Proteins were extracted from exosomes and cells using RIPA Lysis and Extraction Buffer (Thermo Fisher Scientific, MA, USA) containing Protease/Phosphatase Inhibitor Cocktail (Cell Signaling Technology, MA, USA). The extracted proteins were separated in XV PANTERA Gel (12.5%) (DRC, Osaka, Japan) and blotted onto polyvinylidene fluoride membranes (Merck Millipore, Darmstadt, Germany). The membranes were blocked with 5% w/v Bovine Serum Albumin (Sigma-Aldrich, MO, USA), followed by incubation overnight with primary antibodies as follows: anti-CD9 (SN4 C3-3A2, 500×, eBiosciences, CA, USA), anti-CD63 (H5C6, 500×, BioLegend, CA, USA) and anti-Cytochrome c (D18C7, 1000×, Cell Signaling Technology, MA, USA). The membranes were then incubated with secondary antibodies (HRP-linked anti-mouse IgG, A4416 or HRP-linked anti-rabbit IgG, A6154, Sigma-Aldrich, MO, USA), and digital images were obtained using ImageQuant LAS 500 (GE Healthcare, Bucks, UK) with an Immobilon Western Chemiluminescent HRP substrate (Millipore, Darmstadt, Germany).

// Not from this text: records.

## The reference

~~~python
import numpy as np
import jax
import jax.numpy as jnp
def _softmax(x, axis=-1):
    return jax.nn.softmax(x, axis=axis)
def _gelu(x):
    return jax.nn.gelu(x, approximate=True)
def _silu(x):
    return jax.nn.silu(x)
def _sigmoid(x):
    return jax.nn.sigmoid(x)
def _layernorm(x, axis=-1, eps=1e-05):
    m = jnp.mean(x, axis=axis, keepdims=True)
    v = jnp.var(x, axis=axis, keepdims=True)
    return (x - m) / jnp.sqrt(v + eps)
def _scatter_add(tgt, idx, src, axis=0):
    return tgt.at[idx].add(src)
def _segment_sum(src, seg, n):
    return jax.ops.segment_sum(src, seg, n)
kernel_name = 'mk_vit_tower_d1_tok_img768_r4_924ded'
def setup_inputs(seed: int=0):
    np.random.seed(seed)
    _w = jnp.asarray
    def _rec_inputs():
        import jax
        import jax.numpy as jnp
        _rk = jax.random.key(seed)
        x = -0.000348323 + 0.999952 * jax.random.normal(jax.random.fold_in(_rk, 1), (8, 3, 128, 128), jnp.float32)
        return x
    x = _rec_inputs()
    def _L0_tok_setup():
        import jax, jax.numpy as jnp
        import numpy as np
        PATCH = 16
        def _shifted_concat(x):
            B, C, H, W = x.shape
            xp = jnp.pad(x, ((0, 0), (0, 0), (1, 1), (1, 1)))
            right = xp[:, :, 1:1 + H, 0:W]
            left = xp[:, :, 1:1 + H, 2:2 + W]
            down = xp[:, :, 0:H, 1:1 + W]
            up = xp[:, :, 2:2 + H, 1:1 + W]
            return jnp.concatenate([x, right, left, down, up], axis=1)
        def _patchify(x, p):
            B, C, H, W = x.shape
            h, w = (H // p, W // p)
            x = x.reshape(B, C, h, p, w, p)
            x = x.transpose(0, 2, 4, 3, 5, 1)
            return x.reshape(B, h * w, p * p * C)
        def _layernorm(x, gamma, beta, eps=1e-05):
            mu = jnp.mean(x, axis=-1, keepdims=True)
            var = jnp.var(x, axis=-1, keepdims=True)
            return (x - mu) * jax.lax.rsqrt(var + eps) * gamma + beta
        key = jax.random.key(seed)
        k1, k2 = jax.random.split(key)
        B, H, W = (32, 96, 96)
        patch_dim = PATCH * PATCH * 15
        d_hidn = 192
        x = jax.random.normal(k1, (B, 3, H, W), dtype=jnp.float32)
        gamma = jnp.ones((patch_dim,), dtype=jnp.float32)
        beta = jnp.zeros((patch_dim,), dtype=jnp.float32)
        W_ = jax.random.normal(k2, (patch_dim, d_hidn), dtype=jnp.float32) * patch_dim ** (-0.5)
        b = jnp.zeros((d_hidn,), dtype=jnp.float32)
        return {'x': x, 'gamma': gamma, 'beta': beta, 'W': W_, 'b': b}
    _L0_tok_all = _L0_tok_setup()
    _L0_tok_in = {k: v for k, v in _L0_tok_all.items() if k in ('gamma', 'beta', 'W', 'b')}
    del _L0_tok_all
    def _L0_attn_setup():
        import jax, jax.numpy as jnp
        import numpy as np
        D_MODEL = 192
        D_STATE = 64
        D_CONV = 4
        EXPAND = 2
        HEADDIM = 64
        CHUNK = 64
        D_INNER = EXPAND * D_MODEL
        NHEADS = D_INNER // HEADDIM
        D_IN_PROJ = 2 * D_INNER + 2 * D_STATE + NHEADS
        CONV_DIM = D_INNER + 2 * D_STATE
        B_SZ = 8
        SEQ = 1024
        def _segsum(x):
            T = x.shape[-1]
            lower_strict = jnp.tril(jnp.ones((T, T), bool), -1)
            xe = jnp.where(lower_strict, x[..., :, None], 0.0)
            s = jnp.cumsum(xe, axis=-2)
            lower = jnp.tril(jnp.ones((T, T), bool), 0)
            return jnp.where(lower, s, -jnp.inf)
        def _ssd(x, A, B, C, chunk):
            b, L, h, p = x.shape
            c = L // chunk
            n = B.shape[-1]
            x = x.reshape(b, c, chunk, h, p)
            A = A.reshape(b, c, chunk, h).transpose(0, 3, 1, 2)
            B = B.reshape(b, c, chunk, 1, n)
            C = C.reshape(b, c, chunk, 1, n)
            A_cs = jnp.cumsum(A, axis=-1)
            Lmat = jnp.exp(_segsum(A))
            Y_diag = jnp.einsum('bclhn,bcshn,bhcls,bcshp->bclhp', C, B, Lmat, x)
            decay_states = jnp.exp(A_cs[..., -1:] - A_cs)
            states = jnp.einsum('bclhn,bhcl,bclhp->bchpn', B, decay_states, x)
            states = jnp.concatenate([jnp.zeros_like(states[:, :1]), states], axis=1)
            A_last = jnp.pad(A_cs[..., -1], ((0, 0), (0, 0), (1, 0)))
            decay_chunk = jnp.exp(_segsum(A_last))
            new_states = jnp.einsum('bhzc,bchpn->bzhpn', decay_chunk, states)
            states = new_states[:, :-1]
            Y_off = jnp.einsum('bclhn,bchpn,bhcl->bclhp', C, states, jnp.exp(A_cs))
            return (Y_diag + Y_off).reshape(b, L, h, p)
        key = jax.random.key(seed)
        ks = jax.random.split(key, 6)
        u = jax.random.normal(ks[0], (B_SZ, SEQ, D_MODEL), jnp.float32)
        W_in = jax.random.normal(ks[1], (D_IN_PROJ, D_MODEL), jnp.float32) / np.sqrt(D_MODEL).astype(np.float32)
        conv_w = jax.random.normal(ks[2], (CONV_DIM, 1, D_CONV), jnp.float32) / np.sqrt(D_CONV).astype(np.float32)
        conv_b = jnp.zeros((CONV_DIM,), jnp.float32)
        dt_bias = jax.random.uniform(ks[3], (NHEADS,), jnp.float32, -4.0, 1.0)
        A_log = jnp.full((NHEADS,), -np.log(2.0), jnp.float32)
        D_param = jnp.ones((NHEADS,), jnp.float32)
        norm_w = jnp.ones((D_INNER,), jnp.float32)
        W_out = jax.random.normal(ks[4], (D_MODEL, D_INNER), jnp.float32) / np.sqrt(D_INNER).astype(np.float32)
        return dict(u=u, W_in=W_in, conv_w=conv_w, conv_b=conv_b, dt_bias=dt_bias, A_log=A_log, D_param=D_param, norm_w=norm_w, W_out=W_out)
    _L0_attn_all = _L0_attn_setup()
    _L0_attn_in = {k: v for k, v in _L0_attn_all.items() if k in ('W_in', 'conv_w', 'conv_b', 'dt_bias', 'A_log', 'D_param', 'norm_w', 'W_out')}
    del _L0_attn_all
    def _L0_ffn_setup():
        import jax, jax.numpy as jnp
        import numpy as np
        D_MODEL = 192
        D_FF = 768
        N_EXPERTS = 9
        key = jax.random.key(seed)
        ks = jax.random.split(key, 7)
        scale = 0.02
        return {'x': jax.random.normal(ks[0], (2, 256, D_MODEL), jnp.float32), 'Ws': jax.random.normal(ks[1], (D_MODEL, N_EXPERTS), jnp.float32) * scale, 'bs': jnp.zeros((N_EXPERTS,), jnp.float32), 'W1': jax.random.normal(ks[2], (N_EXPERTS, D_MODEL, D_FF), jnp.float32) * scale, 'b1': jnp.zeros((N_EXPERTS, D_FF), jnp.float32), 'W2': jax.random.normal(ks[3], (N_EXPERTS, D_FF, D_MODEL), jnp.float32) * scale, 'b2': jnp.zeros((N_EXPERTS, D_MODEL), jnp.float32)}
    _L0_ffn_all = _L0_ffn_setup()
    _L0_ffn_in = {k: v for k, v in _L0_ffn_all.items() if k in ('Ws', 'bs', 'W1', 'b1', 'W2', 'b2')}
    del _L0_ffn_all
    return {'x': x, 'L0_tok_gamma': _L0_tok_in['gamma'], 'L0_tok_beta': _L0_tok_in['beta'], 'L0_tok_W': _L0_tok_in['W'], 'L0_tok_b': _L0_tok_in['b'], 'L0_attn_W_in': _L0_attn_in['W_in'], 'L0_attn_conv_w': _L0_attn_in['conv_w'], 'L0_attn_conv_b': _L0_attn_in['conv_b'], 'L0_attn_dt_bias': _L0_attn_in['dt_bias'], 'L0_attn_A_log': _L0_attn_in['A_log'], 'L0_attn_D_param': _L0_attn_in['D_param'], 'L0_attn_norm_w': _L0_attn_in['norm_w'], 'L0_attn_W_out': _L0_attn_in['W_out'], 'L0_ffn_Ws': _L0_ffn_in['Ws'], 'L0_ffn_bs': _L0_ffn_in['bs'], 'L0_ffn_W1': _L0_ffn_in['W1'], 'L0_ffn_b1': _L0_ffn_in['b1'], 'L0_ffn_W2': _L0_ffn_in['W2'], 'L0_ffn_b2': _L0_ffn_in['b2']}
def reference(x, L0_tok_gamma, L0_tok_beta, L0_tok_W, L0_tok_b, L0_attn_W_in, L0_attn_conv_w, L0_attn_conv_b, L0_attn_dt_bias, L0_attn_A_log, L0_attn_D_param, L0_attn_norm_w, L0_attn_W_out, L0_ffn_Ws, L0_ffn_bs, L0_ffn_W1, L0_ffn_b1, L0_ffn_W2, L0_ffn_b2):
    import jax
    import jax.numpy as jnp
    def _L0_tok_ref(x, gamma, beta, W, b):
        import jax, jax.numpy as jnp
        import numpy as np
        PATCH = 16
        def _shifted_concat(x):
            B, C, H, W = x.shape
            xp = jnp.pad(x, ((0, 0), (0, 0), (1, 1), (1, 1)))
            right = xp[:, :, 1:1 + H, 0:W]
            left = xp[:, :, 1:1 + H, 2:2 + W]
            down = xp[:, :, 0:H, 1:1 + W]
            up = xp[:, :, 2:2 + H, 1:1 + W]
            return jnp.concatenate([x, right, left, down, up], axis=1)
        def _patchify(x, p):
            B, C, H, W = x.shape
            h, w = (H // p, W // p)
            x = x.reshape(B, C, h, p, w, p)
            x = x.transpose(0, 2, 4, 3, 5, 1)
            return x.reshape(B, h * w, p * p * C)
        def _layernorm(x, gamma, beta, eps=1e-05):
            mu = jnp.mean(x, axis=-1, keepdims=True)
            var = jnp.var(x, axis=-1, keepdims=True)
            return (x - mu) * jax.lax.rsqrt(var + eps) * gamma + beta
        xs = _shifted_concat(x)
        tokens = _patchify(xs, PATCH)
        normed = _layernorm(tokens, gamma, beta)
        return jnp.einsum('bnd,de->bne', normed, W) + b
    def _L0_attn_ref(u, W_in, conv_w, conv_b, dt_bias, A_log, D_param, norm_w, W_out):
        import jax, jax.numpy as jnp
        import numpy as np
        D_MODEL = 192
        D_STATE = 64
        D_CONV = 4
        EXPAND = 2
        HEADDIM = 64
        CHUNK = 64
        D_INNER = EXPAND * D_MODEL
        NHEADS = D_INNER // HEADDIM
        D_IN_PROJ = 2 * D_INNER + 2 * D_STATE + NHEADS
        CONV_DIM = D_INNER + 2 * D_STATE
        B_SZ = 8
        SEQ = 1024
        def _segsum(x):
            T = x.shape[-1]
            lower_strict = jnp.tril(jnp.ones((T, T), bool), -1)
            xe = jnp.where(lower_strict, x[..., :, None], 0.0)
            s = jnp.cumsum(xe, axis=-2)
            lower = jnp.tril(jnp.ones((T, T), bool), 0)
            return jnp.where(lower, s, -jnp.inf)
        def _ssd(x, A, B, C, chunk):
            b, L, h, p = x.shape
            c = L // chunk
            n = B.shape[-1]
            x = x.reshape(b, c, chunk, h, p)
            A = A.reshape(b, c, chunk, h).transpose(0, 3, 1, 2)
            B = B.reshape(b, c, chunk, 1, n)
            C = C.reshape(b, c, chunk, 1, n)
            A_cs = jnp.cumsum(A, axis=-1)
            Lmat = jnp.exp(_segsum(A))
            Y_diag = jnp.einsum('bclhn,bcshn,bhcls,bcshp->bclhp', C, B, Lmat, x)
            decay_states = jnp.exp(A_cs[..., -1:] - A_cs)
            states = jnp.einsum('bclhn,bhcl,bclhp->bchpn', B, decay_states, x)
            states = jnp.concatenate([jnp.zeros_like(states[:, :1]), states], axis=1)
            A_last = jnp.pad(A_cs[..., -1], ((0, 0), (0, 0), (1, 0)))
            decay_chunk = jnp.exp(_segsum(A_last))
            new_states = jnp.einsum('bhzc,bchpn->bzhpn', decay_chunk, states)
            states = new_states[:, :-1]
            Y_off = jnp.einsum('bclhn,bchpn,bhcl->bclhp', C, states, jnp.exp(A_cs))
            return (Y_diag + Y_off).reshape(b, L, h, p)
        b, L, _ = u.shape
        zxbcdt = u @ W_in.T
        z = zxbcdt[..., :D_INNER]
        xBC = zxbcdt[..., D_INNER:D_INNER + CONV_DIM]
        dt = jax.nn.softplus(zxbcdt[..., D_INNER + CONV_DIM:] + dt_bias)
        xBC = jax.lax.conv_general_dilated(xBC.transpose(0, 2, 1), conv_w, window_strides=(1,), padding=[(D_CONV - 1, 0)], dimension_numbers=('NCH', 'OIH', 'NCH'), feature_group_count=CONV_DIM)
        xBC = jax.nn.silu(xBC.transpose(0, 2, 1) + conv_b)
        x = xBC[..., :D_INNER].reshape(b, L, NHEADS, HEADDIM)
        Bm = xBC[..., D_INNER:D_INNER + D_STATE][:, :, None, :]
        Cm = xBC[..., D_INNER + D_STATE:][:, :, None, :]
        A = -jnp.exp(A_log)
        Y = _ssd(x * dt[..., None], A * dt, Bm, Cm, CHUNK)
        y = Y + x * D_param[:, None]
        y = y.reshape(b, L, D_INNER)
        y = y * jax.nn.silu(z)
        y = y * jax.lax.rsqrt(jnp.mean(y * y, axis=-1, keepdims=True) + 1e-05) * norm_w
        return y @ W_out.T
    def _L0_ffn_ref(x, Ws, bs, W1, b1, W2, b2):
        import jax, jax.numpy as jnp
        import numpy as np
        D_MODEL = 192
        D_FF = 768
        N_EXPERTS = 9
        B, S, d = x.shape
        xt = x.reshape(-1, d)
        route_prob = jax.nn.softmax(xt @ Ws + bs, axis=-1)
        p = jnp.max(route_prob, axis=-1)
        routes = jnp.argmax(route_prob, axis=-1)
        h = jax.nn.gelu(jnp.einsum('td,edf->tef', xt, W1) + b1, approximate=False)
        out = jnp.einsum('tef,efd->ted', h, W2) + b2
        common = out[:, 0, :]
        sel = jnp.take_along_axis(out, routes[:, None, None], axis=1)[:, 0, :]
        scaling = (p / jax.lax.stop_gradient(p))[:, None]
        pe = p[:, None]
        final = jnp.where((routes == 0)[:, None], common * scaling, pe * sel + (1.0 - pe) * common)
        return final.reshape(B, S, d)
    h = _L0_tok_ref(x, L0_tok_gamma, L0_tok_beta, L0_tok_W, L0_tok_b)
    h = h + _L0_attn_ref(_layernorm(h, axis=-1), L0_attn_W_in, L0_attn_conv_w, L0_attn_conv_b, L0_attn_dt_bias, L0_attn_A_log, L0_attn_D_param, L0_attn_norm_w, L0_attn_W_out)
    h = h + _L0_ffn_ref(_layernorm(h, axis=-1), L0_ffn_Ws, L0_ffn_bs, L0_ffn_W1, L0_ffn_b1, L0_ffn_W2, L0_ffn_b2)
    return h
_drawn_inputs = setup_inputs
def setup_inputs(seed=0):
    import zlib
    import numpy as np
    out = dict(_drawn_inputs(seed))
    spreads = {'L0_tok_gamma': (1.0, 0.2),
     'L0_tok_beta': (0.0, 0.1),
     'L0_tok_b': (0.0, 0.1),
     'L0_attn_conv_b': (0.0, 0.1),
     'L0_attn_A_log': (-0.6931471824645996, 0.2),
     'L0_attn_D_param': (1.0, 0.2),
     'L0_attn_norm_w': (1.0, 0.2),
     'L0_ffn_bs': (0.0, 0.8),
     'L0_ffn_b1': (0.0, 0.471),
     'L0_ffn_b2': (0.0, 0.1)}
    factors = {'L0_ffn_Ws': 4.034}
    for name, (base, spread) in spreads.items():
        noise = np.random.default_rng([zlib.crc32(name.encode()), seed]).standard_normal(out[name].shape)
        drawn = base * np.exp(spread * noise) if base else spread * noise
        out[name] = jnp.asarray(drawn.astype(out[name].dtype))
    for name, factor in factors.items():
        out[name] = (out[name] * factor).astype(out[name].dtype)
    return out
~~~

Microarray analysis of miRNA

Total RNA was extracted from the purified exosomes as described above. The RNA was subjected to a comprehensive gene expression analysis using the 3D-Gene Human miRNA Oligo chip ver. 20, which targets ~2500 miRNAs (TORAY, Tokyo, Japan). The 3D-Gene miRNA labelling kit (TORAY, Tokyo, Japan) was used to label the RNA. Hybridisation signals were examined using a 3D-Gene Scanner (TORAY, Tokyo, Japan).

Statistical analysis

Data were analysed with FlowJo software (Tree Star) and Prism software (GraphPad Software, CA, USA). An unpaired two-tailed t test was used to compare data from two groups, using Welch’s correction when variances are unequal. A one-way ANOVA with Dunnett’s or Bonferroni’s comparison test was used to compare data from more than two groups, as appropriate. Pearson’s analysis was used to evaluate correlations. Differences were considered significant when the p value was < 0.05.

Data availability

Microarray data that support the findings of this study have been deposited in the NCNI Gene Expression Omnibus database with the primary accession code GSE86863.